Hey, shortwaivers, Emily Kwong here.
I've got Lena Tran with me.
She's a reporter at WUWM, an NPR network station in Milwaukee, Lena.
Hey.
Hey, Emily.
Thanks for having me.
Your latest reporting project is about insects, specifically insect sounds.
I'm so excited for this.
I love the hidden worlds of the critters beneath our feet.
Where does this begin?
Our story starts with a young entomologist at the University of Wisconsin-Madison.
Her name is Emily Bick, and her whole thing is coming up with better ways to find agricultural pests,
pests that can cause serious economic damage.
We lose 20% of our crop to these pests, so we should probably be doing something if we want to conserve more land for non-agricultural use.
A few years ago, this huge sugarcane farm in Indonesia, almost 100 square miles, comes to her,
with this challenge. Could she come up with a way to directly and immediately detect the moths
chewing up their sugar cane, like the ones that are actively eating up their crop? For a hundred
square miles of farm, that is a lot of property to monitor. Exactly. So this sends Emily down a rabbit
hole, figuring out a way to do direct pest detection without any harm to the crops themselves.
She showed me her method in a cornfield in Wisconsin. And we can walk through over here.
I was there early in the season, early enough that the corn was just knee high.
I'll walk this way.
And it is muggy.
All this corn is sweating under the sun, but these are exactly the conditions that Emily is looking for.
When the corn is photosynthesizing and chalk full of sugar, she's here to study the pest that eats that stuff up.
A feast for pests.
Okay, what kind of pests are picking at this corn?
It's called corn root worm.
An insect that feeds on corn roots, which makes it hard for the corn to get nutrients and prone to falling over.
That sounds like a tough pest.
Yeah, corn root worm is one of the worst corn pests in the U.S.
It's called the billion-dollar bug for how much damage it causes.

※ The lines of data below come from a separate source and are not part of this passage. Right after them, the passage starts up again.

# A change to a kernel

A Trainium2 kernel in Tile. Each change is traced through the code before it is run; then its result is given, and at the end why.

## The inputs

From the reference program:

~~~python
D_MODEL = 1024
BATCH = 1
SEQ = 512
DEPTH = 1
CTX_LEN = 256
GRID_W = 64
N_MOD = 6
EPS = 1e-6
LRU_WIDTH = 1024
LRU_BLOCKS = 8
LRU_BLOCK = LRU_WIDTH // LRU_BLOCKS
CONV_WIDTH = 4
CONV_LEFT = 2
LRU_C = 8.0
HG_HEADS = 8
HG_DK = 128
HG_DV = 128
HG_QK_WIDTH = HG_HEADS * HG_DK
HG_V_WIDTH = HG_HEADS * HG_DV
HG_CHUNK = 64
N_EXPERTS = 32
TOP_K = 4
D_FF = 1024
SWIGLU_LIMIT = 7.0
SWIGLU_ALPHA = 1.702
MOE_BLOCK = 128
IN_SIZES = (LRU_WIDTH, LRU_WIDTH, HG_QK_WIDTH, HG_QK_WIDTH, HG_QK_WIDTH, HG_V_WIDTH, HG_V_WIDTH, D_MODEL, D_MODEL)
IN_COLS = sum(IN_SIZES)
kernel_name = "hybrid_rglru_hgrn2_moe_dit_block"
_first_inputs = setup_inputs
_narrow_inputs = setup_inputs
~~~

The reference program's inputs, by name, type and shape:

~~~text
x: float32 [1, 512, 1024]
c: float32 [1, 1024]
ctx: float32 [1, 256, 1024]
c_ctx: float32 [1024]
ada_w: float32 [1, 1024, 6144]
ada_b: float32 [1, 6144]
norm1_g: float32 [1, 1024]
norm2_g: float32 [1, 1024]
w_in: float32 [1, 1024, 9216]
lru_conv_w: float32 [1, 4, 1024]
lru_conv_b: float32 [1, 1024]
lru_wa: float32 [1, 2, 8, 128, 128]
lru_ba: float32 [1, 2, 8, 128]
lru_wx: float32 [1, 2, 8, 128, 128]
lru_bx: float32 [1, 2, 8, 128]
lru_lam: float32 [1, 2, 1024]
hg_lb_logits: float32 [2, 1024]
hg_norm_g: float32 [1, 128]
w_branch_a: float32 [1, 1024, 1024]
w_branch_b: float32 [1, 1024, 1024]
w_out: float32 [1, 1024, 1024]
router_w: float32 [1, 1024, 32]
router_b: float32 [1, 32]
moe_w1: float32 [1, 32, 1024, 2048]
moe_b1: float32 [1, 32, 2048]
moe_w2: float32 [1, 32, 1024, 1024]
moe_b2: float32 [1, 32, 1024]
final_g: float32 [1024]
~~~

And finding these little guys is really tough.
You can't confirm they're there until you uproot the corn.
These are hard to see, and they're literally underground.
And if we dig up the plant, we lose the plant.
All over the world, we're pretty much constantly competing with pests like corn rootworm for our food.
And Emily says if we could automate finding them, that could result in using pesticides more strategically, less often at just the right time.
That would be ideal. So what was her solution?
She has invented what she calls the insect eavesdropper, a device that tracks pests through sound.
So today on the show, we're eavesdropping on the world of insects.
How researchers in the Midwest are inventing new forms of pest detection and what aphid slurping sounds like.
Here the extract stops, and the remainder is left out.